Perception is all too often reality. Add to the Afghan debacle syndrome that 31 out of 50 U.S. states are seen as insolvent. Some local governments are readying bankruptcy proceedings. State governments can only default; California is on the verge of taking up the option. State and local governments have unfunded retirement obligations of at least $2 trillion. But the United States still spends more on defence (Iraq and Afghanistan included) than the rest of the world put together. Paul Krugman, a Nobel Prize winner in economics, writes, “We are now, I fear, in the early stages of a third depression. It will probably look more like the Long Depression than the much more severe Great Depression. But the cost – to the world economy and, above all, to the millions of lives blighted by the absence of jobs – will nonetheless be immense.”1

In Afghanistan, the U.S. has violated the first principle of war, “Selection and maintenance of aim,” thereby axing any possibility of bringing the Afghan War to a successful conclusion.

Policies concerning Afghanistan cannot be viewed in a geostrategic vacuum but must be analysed within the framework of the prevailing global geopolitical mosaic, wherein the interactive ripple effect of actions and reactions induced by distinct policy decisions have direct bearing on the outcome of other unrelated geopolitical issues. More so in the case of the United States, whose interactions in the global sphere are much greater than other states. International and domestic policies are intricately meshed.

“Scarcely a day goes by without a major story about Afghanistan in mainstream newspapers and TV channels in Britain and America. The tone of these reports is increasingly sombre. More and more journalists and politicians are now convinced that the quicker western forces pull out, the better.”2

The writing on the wall is clear. Washington’s Afghanistan strategy is in a nearly irretrievable mess while there are many ongoing global and domestic policies that are in delicate circumstances and have a bearing on whatever decision President Obama may take.

The Afghanistan Development

To start with, it is pertinent to note that in the 8 years and 10 months that the American coalition forces have been fighting the so-called war against terrorism in Afghanistan, the chief executive in Washington, be it George W. Bush (Republican) or Barrack Obama (Democrat), has failed to enunciate a precise political or military objective,3 resulting in the launch of massive military forces into a political and strategic void. The result is best epitomised by an Indian phrase hawa maen lath marna. Military commanders with massive air and ground forces are waging a directionless war with no specific mission to achieve—consequently depleting human, material and monetary resources meaninglessly and weakening perceptions of American infallibility in the eyes of the world. In Afghanistan, the U.S. has violated the first principle of war, “Selection and maintenance of aim,” thereby axing any possibility of bringing the Afghan War to a successful conclusion.

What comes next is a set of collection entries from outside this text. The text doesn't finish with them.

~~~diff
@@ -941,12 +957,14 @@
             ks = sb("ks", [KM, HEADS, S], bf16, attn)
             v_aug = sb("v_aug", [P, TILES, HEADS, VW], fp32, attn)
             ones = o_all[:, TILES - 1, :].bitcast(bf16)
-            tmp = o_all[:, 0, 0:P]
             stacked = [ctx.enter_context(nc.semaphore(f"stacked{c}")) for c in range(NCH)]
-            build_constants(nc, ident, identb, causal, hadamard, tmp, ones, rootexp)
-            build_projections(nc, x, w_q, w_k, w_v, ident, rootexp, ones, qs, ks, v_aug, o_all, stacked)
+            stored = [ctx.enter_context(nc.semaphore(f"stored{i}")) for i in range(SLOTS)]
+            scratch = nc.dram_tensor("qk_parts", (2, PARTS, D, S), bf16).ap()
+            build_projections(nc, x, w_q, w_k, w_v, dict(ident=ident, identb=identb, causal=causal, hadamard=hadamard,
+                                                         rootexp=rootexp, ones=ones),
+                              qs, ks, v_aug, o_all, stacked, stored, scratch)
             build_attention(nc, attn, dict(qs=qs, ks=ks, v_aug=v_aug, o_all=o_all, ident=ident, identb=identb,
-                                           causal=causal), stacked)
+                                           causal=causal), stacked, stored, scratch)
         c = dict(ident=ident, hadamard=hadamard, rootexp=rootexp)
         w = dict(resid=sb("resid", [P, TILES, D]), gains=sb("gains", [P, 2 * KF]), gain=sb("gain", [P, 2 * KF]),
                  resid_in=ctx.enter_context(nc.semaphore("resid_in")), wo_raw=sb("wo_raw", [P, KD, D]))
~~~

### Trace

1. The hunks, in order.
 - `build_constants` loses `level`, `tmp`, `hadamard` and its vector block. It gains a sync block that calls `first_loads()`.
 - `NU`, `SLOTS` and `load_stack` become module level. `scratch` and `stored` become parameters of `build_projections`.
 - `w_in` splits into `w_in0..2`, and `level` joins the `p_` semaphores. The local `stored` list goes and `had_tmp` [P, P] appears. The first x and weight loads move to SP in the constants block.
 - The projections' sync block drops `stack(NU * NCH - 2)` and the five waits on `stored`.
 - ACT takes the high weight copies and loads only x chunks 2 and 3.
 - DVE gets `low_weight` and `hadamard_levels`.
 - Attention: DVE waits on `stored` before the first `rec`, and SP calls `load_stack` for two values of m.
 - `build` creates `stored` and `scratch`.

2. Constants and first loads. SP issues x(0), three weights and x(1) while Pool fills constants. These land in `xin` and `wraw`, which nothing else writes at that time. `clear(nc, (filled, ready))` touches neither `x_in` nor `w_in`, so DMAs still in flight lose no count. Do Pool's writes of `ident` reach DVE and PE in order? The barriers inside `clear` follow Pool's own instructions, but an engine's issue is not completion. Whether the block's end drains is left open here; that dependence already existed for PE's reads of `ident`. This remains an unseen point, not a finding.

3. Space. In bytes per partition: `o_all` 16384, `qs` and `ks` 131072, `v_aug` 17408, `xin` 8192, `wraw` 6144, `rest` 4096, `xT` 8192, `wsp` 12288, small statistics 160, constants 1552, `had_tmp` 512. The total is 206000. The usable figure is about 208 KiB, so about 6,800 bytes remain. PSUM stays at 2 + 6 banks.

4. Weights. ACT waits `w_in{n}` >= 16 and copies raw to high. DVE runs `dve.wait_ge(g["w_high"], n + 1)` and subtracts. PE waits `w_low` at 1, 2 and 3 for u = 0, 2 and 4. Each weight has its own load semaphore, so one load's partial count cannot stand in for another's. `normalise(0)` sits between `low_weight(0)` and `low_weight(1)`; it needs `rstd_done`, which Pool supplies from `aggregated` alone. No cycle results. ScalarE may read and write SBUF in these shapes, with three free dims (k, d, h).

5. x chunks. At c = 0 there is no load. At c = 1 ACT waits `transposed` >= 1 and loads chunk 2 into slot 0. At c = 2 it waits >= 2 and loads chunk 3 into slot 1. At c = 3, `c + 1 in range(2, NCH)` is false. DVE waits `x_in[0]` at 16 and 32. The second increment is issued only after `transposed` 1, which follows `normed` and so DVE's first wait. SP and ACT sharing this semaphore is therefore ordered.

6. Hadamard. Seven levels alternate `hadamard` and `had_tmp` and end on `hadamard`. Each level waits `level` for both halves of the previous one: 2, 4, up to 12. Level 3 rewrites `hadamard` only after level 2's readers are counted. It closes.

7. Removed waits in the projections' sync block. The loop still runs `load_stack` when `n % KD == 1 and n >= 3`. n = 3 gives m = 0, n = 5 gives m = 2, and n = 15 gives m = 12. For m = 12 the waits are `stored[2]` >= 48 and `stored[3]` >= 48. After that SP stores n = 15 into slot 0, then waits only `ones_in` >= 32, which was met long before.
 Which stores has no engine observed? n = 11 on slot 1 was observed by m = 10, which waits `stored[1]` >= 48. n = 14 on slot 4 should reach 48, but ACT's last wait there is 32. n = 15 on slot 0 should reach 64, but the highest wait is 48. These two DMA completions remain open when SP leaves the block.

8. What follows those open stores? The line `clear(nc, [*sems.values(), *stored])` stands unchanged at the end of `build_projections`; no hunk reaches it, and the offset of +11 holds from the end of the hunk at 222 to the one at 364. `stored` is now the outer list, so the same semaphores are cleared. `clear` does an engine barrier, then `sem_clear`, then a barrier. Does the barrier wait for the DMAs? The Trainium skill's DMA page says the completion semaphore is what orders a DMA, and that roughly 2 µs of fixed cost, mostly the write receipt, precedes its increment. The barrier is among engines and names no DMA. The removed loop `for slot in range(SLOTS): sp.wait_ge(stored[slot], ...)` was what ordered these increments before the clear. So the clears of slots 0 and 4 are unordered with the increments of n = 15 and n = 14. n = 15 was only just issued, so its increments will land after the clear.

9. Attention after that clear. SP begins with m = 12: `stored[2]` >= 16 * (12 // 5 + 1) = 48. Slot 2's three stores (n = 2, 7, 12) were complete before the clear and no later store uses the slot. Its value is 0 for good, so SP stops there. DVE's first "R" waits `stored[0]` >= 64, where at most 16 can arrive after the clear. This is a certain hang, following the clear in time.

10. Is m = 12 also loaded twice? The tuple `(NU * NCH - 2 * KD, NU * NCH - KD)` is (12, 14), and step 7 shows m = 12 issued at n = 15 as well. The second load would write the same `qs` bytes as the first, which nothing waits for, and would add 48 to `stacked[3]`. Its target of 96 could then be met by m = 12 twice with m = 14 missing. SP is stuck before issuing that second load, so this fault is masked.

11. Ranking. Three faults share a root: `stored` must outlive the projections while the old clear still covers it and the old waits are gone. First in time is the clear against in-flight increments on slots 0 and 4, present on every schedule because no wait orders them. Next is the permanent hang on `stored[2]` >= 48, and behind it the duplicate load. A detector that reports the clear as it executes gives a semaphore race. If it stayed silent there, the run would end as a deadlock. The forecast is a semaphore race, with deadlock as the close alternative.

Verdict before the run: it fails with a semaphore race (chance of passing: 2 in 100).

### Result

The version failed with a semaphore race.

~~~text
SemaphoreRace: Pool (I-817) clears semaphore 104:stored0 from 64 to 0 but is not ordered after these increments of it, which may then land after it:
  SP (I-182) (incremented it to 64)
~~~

“¦the occupation of Afghanistan and Iraq was the first step required to propel this larger strategic template.

This flaw was further compounded in March 2009, when President Obama attempted to spell out the objective for the ongoing war in Afghanistan through a white paper, “Affirming that the core goal of the US must be to disrupt, dismantle, and defeat al-Qaeda and its safe havens in Pakistan, and to prevent their return to Pakistan or Afghanistan.”4 Of note is the shift of the focus away from Afghanistan, further south, to Pakistan, thus introducing new, and hitherto unplanned for, mission objectives in the prevailing military operations.

The cause of this debilitating situation is the inability of the U.S. administration, which has many axes to grind, to fit the Afghanistan policy homogeneously into the larger national strategic matrix,5 which included occupying Iraq for access to its oil resources6 and military-basing facilities to stabilise the Middle East,7 creating a launch pad to restrain perceived Iranian aspirations to develop a nuclear weapons capability, gaining unfettered access to central Asian oil and gas resources8 by exercising influence/control over the central Asian states, extending the centre of gravity of the U.S. security matrix into Asia by subverting the southern states of the Russian federation by extending the NATO footprint eastward9, containing the extension of Chinese influence westward10, and so on. Actually, the occupation of Afghanistan and Iraq was the first step required to propel this larger strategic template. However, the belief, amongst the Bush administration in general, and the Rumsfeld-led Pentagon in particular, of the absoluteness of the American military power led to discordant initiatives that ate into the resources required to coherently apply all political, military and economic might into completing the very first phase of its strategic programme, i.e. total subjugation of Afghanistan.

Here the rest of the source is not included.